▶ **Action item**:
From the entries, copy each line that includes "mingle".

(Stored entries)
═══
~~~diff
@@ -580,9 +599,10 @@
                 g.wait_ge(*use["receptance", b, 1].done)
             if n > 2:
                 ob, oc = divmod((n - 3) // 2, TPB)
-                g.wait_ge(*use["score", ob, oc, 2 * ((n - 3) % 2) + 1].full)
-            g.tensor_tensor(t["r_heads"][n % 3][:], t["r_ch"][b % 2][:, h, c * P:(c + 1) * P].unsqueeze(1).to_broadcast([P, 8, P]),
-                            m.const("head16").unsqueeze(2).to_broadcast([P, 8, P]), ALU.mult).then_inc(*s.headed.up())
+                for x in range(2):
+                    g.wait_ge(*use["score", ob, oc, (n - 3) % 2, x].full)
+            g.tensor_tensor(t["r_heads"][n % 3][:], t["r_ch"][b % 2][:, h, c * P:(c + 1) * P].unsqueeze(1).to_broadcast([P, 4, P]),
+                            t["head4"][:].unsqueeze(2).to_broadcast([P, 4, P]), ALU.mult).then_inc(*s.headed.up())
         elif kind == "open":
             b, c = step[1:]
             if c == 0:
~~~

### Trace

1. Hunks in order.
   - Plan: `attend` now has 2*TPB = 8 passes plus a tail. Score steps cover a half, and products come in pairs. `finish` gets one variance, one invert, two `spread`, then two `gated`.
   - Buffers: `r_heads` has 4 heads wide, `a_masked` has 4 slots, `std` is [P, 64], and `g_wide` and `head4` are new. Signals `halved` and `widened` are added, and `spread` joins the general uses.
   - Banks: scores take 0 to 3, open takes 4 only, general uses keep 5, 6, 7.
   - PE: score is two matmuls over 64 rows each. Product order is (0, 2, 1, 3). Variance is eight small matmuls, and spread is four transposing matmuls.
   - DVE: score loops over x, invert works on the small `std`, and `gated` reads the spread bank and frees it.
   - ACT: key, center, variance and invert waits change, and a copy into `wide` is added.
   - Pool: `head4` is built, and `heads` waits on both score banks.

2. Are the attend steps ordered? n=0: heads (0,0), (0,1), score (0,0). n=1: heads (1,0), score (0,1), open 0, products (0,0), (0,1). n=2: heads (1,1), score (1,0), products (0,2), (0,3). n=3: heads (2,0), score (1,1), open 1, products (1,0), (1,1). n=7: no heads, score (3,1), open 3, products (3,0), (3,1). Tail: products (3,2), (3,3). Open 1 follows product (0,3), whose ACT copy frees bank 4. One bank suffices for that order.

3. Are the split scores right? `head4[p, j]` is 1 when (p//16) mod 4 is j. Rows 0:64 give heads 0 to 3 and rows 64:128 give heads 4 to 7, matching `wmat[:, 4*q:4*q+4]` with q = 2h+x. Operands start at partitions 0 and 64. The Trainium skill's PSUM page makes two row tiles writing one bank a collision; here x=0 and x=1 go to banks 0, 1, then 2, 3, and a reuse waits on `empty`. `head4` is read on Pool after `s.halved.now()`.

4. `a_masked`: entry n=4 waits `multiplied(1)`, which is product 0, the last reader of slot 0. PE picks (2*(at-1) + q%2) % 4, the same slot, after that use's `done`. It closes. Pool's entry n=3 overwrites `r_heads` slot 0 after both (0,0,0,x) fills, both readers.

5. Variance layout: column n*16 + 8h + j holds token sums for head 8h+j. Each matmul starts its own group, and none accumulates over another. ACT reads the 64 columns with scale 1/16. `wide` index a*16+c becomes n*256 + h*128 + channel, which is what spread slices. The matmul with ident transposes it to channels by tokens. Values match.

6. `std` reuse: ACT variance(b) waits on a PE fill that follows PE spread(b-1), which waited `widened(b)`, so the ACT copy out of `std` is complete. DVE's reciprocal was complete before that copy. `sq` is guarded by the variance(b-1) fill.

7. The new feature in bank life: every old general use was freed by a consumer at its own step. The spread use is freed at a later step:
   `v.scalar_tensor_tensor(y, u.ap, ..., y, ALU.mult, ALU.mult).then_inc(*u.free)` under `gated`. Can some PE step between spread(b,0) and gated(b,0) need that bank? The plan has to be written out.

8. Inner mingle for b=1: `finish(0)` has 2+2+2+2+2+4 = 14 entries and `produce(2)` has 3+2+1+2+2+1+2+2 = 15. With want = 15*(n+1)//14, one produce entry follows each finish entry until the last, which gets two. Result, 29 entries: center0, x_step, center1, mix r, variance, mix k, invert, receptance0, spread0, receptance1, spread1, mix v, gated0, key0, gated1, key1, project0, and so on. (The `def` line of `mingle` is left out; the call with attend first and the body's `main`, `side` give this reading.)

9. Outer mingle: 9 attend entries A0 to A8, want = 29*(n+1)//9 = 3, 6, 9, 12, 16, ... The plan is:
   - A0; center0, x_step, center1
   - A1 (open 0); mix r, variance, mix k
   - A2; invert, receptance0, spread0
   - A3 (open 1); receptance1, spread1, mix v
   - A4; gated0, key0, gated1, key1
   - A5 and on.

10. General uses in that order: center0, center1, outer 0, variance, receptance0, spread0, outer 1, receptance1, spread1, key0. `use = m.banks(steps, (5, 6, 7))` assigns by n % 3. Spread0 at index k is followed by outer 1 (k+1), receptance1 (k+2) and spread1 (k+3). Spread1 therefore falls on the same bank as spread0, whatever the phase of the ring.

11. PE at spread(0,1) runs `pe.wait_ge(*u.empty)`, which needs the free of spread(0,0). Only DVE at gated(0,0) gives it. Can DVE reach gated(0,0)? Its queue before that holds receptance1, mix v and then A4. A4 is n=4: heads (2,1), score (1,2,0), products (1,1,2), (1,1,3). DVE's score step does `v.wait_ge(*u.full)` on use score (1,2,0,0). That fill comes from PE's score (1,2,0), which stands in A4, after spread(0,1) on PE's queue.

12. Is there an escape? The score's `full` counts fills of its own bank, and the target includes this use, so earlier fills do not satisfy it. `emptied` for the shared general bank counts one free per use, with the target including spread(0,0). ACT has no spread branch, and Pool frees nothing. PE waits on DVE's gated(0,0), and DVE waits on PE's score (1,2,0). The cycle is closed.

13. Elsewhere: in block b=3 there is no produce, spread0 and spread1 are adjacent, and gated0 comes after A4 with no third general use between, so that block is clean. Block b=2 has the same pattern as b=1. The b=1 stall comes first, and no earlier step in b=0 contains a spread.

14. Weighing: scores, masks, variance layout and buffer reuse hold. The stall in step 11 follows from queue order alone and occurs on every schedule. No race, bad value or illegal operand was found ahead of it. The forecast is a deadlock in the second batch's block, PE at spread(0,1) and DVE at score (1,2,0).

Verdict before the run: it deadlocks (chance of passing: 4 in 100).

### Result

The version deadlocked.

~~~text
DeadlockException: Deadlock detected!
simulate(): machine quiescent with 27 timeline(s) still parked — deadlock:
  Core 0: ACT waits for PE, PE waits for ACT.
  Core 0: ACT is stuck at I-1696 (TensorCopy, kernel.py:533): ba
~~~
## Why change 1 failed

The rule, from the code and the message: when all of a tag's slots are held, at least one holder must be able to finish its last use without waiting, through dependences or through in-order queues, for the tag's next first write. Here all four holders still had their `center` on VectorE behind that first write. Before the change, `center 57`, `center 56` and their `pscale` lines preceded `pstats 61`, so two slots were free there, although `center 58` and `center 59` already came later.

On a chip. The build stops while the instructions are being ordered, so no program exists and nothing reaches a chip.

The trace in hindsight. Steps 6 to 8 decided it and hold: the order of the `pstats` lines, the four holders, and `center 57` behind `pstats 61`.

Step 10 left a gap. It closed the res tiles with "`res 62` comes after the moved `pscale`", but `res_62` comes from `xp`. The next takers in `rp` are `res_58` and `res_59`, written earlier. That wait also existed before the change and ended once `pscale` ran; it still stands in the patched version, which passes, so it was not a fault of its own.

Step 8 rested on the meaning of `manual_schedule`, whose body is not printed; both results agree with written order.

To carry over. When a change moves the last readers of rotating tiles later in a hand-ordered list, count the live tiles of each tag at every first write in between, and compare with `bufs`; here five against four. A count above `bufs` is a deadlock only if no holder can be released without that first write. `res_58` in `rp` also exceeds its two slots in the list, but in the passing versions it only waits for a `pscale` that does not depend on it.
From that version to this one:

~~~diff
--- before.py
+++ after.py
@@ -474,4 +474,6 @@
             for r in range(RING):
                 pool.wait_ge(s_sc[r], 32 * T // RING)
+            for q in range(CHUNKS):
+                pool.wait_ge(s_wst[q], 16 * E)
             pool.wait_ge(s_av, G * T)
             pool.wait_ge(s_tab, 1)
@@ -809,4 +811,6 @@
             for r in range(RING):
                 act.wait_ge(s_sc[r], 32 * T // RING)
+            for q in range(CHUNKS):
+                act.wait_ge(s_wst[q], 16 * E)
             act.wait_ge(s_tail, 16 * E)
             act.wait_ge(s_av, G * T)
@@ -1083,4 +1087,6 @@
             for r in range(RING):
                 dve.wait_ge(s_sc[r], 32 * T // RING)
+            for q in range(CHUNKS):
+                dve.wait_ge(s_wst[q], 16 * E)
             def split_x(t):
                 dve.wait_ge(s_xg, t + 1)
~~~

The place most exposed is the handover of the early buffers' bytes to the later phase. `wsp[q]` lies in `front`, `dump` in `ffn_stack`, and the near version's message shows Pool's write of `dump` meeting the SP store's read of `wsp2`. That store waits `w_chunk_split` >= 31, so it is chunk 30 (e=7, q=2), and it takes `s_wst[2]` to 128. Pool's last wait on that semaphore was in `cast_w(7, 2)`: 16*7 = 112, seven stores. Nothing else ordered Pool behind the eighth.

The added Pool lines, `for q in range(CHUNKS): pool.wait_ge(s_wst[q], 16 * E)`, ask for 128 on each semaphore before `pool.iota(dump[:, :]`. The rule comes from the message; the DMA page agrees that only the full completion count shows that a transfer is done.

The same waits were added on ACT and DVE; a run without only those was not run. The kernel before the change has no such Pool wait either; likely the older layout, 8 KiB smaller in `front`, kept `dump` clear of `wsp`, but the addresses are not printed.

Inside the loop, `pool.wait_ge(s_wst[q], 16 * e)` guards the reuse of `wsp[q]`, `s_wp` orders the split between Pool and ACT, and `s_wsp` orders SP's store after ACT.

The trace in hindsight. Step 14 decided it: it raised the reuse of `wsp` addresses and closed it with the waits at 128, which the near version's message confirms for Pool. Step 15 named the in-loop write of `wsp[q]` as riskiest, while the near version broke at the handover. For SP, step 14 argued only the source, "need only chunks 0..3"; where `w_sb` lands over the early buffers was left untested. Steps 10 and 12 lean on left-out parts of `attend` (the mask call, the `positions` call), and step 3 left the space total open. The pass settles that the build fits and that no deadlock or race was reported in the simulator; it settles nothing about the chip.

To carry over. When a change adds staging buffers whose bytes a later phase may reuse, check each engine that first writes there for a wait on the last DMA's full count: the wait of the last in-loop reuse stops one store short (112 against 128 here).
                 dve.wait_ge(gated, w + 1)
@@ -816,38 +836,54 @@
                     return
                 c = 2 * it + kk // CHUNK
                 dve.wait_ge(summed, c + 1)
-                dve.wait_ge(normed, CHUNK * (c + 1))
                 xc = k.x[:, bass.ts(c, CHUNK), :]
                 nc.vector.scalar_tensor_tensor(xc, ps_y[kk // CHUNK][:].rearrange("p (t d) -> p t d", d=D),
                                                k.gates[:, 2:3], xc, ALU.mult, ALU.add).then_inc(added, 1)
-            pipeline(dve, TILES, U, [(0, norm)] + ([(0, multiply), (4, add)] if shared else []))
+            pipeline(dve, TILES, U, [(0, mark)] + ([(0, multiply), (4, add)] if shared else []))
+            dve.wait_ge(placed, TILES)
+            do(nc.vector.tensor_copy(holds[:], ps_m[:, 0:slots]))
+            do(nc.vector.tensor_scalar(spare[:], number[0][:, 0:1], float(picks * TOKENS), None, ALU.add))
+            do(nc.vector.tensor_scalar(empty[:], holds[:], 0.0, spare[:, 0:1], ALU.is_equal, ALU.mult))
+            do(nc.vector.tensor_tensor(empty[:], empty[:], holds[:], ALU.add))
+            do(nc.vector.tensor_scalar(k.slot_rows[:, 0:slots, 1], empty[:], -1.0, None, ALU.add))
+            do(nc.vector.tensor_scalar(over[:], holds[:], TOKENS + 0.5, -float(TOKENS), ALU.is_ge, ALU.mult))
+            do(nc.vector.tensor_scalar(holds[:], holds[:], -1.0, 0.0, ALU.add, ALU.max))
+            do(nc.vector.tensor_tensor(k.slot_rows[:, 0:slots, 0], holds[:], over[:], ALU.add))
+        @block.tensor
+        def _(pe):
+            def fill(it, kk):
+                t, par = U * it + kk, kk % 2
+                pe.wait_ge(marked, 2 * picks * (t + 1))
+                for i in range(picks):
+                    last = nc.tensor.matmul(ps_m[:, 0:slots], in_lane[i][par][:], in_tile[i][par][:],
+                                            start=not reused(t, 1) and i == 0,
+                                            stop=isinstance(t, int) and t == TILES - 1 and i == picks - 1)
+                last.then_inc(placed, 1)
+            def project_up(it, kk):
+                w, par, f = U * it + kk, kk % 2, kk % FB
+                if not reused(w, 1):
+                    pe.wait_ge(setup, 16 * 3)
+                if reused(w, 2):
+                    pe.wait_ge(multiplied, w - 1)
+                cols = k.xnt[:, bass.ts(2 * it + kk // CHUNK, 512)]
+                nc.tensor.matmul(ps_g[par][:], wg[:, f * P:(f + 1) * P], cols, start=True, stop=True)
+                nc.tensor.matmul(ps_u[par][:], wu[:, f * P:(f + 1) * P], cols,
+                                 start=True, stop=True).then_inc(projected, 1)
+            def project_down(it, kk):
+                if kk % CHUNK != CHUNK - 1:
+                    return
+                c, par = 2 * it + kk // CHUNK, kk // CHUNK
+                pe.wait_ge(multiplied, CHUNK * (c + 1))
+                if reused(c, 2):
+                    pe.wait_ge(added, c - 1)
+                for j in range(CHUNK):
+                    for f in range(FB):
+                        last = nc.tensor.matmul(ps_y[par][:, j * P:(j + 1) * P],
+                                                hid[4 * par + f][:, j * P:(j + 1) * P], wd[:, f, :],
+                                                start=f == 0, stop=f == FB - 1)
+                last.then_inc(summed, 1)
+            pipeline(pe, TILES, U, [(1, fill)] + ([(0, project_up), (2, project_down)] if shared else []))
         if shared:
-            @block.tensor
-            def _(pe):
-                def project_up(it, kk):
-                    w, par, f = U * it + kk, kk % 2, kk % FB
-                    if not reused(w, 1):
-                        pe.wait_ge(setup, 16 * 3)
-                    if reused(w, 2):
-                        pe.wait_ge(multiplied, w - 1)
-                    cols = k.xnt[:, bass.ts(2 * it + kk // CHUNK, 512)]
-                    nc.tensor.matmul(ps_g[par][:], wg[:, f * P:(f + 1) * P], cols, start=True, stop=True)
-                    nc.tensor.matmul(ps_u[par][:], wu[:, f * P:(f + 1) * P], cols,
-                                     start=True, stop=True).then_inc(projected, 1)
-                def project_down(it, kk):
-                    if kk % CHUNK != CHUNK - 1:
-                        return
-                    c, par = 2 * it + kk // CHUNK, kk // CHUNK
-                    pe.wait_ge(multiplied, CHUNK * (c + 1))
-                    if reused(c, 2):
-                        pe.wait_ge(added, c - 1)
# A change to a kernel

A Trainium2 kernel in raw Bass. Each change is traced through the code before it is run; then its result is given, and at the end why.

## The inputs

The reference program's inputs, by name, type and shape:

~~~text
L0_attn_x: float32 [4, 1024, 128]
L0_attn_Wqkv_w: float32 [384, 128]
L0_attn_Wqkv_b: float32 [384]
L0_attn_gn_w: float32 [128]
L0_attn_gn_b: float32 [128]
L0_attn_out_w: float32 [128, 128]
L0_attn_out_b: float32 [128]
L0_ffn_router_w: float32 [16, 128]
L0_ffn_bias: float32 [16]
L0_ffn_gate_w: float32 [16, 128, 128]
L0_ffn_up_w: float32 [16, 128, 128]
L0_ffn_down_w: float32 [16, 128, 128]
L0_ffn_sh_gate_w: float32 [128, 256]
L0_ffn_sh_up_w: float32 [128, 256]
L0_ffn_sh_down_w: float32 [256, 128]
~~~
═══
▶ **Task solution**:
8. Inner mingle for b=1: `finish(0)` has 2+2+2+2+2+4 = 14 entries and `produce(2)` has 3+2+1+2+2+1+2+2 = 15. With want = 15*(n+1)//14, one produce entry follows each finish entry until the last, which gets two. Result, 29 entries: center0, x_step, center1, mix r, variance, mix k, invert, receptance0, spread0, receptance1, spread1, mix v, gated0, key0, gated1, key1, project0, and so on. (The `def` line of `mingle` is left out; the call with attend first and the body's `main`, `side` give this reading.)
9. Outer mingle: 9 attend entries A0 to A8, want = 29*(n+1)//9 = 3, 6, 9, 12, 16, ... The plan is:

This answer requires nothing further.